Intanto, contro la realizzazione del resort si esprime anche Legambiente Sicilia. “Noi – ha spiegato al quotidiano La Repubblica il presidente regionale, Gianfranco Zanna – non possiamo che essere contrari. Non abbiamo bisogno di nuovo cemento né di nuovi villaggi turistici”. Così il fronte ambientalista sembra essersi ricompattato nel nome della “battaglia anti-resort” avviata dal rappresentante di MareAmico Agrigento Claudio Lombardo.
Ma l’amministrazione comunale di Siculiana, guidata dal sindaco Leonardo Lauricella, fa quadrato attorno al progetto. Per parlare di quella che l’amministrazione definisce una “concreta iniziativa per lo sviluppo occupazionale ed economico del territorio, nel rispetto dell’ambiente – viene sottolineato – e delle previsioni urbanistiche del Prg”, domenica prossima (3 aprile) è in programma un consiglio comunale straordinario aperto a cittadini, ambientalisti, deputazione agrigentina, forze politiche e associazioni locali, in vista delle audizioni di martedì prossimo (5 aprile) in commissione Territorio e Ambiente all’Assemblea regionale siciliana.

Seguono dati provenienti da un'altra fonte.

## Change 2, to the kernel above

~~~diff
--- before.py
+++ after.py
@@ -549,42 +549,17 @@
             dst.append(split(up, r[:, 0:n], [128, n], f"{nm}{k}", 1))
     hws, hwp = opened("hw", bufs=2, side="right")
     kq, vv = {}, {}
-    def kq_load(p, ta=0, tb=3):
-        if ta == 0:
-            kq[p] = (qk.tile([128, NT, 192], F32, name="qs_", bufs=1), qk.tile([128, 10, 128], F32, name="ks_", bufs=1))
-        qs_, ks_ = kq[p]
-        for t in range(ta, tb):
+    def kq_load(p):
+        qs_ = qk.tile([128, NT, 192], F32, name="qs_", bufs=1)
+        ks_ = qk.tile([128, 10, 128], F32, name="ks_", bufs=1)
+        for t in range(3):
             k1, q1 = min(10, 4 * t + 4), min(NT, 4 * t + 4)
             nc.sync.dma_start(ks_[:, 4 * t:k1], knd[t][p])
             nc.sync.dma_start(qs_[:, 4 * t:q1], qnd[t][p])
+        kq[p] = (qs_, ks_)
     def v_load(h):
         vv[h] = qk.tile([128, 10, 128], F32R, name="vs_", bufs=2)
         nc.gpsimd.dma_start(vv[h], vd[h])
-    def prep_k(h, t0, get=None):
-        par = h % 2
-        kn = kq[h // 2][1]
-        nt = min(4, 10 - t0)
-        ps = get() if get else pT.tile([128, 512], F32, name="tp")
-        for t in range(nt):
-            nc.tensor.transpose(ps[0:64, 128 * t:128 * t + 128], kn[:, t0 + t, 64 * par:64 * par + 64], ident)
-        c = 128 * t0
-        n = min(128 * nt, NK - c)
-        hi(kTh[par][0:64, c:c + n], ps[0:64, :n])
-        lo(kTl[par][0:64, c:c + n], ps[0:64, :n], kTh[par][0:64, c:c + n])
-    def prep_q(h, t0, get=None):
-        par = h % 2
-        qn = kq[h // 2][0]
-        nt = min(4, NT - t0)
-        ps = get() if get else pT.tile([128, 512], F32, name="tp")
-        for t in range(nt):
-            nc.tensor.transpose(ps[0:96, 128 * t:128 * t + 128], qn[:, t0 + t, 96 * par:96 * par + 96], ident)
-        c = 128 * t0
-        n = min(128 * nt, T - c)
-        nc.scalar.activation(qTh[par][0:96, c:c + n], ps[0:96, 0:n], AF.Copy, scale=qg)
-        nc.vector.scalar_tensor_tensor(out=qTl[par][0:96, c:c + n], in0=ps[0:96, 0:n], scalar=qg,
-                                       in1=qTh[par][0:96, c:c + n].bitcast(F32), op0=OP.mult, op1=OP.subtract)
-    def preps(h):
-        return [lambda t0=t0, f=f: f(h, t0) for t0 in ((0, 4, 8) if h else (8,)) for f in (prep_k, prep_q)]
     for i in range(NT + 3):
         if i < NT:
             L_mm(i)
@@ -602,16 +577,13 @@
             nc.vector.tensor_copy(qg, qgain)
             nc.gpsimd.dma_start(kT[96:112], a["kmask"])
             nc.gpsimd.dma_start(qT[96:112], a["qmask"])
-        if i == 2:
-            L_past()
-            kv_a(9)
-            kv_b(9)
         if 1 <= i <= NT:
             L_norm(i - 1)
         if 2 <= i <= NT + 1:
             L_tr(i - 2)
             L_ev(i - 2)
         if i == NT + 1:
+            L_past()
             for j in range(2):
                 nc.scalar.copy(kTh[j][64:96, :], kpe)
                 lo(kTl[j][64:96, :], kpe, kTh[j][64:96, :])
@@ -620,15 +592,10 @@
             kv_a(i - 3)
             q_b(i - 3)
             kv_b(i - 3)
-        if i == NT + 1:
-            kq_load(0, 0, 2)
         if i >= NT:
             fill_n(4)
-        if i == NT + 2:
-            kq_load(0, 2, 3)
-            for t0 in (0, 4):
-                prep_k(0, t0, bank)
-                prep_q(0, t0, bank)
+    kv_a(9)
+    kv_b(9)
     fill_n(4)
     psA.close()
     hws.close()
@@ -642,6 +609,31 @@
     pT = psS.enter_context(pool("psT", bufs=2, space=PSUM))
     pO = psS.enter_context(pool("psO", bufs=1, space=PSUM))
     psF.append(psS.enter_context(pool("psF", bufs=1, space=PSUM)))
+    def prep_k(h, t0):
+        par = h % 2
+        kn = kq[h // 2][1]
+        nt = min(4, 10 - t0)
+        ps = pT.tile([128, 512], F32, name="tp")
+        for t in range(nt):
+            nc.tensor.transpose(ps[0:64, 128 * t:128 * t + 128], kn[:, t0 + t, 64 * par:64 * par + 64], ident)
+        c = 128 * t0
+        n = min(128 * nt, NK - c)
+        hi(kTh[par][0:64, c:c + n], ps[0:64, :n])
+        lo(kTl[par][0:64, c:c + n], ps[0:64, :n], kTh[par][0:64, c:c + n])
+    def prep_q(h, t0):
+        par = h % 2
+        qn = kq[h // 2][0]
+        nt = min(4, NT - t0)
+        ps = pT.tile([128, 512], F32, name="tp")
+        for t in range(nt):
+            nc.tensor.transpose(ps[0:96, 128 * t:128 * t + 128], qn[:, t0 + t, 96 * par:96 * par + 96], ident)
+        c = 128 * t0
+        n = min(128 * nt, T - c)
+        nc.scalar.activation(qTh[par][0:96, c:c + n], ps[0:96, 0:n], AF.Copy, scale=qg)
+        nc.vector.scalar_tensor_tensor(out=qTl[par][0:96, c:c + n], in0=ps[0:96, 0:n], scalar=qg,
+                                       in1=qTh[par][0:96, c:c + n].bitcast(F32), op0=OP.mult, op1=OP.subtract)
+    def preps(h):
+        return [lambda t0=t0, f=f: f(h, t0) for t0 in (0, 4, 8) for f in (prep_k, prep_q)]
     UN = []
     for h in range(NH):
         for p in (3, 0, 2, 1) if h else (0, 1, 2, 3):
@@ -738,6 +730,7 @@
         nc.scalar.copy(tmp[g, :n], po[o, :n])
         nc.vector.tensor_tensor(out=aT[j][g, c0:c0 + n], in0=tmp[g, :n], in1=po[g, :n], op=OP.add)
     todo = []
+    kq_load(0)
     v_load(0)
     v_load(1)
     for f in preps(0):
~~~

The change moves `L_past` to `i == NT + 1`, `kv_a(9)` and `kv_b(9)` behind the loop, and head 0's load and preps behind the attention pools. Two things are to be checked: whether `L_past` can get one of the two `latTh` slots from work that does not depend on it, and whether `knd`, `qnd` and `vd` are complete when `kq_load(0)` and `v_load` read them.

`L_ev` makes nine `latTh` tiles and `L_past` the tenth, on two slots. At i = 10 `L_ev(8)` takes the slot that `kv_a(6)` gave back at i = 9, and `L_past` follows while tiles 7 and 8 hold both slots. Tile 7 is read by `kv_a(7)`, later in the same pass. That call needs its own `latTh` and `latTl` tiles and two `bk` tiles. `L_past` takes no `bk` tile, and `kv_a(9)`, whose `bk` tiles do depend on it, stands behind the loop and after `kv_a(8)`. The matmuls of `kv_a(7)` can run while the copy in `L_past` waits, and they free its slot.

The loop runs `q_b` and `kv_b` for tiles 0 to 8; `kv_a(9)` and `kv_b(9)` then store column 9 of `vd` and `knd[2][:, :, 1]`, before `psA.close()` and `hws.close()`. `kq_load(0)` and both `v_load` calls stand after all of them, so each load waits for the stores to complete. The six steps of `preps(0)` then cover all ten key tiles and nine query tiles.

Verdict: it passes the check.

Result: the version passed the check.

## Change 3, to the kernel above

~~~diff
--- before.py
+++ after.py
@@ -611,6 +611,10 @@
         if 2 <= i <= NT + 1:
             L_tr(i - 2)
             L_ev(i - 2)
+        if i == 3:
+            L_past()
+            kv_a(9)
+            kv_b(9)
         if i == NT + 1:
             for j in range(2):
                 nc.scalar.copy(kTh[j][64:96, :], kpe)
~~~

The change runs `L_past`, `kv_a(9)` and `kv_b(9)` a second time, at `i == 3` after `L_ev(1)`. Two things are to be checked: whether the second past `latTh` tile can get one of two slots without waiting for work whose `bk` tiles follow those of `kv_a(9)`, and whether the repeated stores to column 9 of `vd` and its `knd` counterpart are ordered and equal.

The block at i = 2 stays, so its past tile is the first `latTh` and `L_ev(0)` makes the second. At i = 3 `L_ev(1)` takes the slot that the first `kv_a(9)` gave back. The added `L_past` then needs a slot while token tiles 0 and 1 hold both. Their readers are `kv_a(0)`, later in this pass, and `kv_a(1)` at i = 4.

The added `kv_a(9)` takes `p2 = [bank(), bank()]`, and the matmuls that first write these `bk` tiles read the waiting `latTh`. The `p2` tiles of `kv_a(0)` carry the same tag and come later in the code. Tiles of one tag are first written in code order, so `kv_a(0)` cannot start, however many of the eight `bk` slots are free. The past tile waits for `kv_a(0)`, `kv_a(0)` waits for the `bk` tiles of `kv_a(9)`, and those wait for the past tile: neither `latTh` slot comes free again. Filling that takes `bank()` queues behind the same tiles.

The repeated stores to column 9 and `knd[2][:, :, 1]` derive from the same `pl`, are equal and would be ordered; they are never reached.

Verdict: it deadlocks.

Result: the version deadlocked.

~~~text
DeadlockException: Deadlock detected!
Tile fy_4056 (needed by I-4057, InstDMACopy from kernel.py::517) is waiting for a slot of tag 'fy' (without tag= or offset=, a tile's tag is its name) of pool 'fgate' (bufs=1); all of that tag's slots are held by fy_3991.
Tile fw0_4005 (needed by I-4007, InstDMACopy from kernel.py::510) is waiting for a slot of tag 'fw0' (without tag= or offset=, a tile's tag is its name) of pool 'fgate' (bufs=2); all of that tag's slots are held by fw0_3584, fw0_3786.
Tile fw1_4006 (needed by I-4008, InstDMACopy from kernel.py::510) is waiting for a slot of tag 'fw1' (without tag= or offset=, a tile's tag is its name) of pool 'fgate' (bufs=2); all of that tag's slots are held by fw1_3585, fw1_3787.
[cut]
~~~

Nel frattempo, sulla vicenda è accesissimo il dibattito su Facebook tra favorevoli e contrari. Scrive Alessandra Caruana: “Si agli asini cavalli cinghiali conigli cani uccelli lucertole e biscie….naturisti…si al profumo inconfondibile,alla palude all’erba profumata,all’ria magica,al mare dai colori favolosi, no al resort!”. Per Iosè Maria Tarallo si tratta di “un progetto che distruggerebbe de finitamente le bellezze ancora godibili. La costruzione di un Resort così prestigioso – scrive in un post su Facebook – non può che avviare un processo di ulteriore sfruttamento  e i Comuni si sentirebbero nel diritto di farlo! Salvare la Riserva di Torre Salsa significa anche salvare la meravigliosa costa dell’Agrigentino: è questa la battaglia da fare Come? Appellandoci a qualunque Legge di buon senso esiste e lottando per cambiare quelle Leggi che sono contro il vero Benessere”.

“Senza strutture adeguate – ha scritto l’ex sindco di Favara Mimmo Russello – non ci potrà mai essere vero turismo ed un autentico sviluppo. Ci lamentiamo sempre che il turismo, ad Agrigento, è “mordi e fuggi”, che non lascia né traccia né ricchezza, e se abbiamo la possibilità di realizzare investimenti e strutture per diffondere e radicare il turismo, con tutto l’indotto che comporta, nel pieno rispetto delle regole, a mio parere, non possiamo farci sfuggire l’occasione. Un resort eco-sostenibile, posizionato tra la riserva naturale di Torre Salsa e la Scala dei Turchi, a due passi dalla Valle dei Templi, è, nell’insieme, un posto incantevole ed un attrattivà turistica mondiale. Io sto con la giunta municipale di Siculiana”.

“In tutto questo – ha commentato il presidente del consiglio provinciale dell’ordine agronomi di Agrigento Germano Boccadutri – credo che ci sia qualcuno che voglia crearsi un suo “orticello” a discapito e alla faccia dello sviluppo. Per “orticello” intendi una buona entrata annua e qualcosa da “gestire”, purtroppo in Italia esiste il cattivo gusto di dare retta anche a chi non conta niente, bastano un paio di comparsate, qualche trafiletto sui giornali ed allora si diventa qualcosa. Credo che bisogna ora capire chi c’è dietro tutta questa operazione, quali siano i veri interessi, cosa effettivamente muove il nulla. Credo che la proprietà debba muoversi e cercare di capire, basta poco e,con facilità potrebbero svelare la o le verità. Non è possibile che pochi e per interessi oscuri continuino a bloccare lo sviluppo di questa terra. I nostri figli vanno via perché qui non vogliono restare, questa terra lentamente muore, per questa terra credo che sia giunto il momento che alcuni iniziamo ad aprire gli occhi se vogliamo che non resti il deserto”.